### Action item
I would like every line of the records below that contains the word "carry" copied.

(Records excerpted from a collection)
# # # # #

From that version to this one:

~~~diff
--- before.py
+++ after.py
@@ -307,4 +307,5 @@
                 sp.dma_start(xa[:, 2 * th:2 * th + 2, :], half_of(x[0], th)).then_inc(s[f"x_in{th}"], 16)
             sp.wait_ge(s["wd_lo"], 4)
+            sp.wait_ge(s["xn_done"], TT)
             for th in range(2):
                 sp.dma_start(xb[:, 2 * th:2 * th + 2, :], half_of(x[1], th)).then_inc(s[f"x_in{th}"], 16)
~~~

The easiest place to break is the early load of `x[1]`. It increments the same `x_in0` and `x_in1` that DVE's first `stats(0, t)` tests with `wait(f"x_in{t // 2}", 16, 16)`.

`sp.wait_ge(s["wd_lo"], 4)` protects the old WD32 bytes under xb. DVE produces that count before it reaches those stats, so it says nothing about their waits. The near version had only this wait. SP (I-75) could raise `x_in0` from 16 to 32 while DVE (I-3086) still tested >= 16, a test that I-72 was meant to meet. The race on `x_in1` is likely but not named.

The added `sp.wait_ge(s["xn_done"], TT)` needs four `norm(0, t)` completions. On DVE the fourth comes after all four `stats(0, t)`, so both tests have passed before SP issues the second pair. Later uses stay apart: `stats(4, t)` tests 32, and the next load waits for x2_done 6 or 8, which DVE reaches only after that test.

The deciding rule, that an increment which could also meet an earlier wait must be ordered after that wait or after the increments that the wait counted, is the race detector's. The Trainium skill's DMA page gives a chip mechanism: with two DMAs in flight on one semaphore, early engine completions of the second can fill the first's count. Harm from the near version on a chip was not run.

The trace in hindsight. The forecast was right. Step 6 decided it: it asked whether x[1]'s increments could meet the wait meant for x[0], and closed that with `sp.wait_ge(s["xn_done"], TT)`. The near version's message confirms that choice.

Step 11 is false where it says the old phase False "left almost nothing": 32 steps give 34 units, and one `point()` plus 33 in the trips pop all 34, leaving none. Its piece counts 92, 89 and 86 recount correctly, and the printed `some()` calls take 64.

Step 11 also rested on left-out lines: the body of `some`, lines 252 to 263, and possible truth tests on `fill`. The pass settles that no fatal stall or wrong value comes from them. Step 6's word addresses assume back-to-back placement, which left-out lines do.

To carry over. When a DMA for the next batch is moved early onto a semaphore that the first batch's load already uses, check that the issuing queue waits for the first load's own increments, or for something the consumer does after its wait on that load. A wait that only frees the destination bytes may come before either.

# # # # #

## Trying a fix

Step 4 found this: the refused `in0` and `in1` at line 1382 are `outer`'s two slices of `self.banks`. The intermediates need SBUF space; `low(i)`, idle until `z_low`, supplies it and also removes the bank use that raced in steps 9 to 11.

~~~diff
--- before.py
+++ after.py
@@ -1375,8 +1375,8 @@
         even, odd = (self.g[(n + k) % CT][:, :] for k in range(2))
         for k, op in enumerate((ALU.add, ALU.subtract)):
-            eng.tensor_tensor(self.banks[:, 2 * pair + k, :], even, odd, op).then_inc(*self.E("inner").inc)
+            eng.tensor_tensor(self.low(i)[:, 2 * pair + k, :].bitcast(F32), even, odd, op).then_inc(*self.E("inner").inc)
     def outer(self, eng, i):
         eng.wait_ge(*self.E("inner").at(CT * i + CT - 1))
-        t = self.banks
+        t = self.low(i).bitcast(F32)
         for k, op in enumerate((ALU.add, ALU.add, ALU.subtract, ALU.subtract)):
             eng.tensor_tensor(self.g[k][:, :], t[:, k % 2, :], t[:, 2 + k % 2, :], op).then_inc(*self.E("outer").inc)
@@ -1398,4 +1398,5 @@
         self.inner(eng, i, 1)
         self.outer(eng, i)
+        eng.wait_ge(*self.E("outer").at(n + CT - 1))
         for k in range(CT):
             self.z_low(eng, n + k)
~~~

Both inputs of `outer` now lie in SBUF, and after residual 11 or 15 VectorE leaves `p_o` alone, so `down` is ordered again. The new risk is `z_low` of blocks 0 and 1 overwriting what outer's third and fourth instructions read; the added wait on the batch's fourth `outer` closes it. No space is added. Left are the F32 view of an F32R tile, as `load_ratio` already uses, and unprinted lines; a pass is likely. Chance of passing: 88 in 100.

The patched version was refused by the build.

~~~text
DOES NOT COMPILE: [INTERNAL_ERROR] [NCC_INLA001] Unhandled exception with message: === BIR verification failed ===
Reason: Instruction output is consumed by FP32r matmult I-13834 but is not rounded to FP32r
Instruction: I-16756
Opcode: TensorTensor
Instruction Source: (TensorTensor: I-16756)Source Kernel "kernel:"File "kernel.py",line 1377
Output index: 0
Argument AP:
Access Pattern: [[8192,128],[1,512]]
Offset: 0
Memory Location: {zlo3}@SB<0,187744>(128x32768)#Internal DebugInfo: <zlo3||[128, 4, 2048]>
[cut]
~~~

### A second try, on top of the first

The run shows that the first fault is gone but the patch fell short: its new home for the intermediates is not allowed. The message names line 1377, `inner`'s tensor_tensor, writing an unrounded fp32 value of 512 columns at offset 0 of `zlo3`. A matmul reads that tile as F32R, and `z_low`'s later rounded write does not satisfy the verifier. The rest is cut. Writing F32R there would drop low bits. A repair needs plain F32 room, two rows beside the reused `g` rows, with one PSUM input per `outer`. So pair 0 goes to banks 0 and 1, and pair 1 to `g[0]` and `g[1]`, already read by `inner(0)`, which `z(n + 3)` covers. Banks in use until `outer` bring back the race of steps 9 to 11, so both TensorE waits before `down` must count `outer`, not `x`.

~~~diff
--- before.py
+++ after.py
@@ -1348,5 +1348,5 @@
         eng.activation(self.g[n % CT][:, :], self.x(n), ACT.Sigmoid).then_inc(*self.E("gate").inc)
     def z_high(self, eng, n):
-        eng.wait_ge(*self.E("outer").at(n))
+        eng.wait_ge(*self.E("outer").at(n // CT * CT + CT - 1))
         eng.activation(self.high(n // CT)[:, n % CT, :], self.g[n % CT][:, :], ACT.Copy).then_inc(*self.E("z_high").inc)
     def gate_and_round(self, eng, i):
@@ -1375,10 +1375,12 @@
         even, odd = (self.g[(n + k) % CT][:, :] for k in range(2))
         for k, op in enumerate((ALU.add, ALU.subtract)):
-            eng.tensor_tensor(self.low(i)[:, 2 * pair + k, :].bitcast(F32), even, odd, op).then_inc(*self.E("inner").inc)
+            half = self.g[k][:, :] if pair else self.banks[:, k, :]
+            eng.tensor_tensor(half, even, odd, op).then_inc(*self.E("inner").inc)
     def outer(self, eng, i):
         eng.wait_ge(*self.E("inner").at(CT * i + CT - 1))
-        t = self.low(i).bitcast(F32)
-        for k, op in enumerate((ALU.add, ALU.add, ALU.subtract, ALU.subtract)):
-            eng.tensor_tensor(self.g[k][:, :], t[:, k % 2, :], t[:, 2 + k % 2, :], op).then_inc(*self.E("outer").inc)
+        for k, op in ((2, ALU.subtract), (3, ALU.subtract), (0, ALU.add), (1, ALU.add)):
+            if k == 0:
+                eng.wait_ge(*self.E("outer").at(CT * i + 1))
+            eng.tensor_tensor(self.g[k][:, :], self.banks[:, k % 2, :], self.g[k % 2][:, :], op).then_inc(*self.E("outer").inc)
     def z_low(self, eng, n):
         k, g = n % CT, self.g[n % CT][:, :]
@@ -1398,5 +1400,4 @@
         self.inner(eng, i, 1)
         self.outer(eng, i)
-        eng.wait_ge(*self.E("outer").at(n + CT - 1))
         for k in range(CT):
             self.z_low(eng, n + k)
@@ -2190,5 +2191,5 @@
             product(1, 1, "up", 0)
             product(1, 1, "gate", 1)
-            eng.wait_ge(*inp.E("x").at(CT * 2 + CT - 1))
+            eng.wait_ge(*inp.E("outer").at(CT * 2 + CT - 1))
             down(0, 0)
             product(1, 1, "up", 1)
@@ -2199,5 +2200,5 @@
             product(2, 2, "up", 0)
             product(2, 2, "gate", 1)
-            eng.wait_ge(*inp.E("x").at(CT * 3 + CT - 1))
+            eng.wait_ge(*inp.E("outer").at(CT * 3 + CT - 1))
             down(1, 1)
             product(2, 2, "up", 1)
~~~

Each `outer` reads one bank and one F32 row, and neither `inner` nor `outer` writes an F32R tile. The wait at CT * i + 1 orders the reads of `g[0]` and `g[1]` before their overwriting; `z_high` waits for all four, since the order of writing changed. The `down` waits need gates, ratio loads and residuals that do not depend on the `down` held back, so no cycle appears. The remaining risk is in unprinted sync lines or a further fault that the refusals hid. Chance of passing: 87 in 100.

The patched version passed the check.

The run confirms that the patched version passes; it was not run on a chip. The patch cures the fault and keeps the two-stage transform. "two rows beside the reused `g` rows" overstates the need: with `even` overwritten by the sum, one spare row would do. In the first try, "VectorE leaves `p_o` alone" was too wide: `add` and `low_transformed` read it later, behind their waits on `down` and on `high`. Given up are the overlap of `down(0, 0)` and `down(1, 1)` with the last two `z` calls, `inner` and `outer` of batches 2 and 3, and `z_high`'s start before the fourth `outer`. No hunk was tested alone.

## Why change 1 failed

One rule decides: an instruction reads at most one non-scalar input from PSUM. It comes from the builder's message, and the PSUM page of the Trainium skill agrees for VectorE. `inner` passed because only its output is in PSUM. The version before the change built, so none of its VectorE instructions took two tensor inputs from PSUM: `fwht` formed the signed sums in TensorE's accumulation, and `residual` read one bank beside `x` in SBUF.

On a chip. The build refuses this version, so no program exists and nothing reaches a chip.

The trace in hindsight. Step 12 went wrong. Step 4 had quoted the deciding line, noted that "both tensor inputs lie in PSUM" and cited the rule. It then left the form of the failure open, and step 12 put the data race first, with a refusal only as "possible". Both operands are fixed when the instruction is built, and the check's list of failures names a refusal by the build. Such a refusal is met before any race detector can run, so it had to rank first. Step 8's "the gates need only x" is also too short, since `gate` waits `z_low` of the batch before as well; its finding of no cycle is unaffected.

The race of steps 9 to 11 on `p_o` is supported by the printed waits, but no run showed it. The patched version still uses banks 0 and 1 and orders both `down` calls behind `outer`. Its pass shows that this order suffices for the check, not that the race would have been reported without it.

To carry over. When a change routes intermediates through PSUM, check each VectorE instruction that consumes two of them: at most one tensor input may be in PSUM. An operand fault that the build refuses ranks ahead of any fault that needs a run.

# # # # #

### Completed task
To carry over. When a DMA for the next batch is moved early onto a semaphore that the first batch's load already uses, check that the issuing queue waits for the first load's own increments, or for something the consumer does after its wait on that load. A wait that only frees the destination bytes may come before either.
To carry over. When a change routes intermediates through PSUM, check each VectorE instruction that consumes two of them: at most one tensor input may be in PSUM. An operand fault that the build refuses ranks ahead of any fault that needs a run.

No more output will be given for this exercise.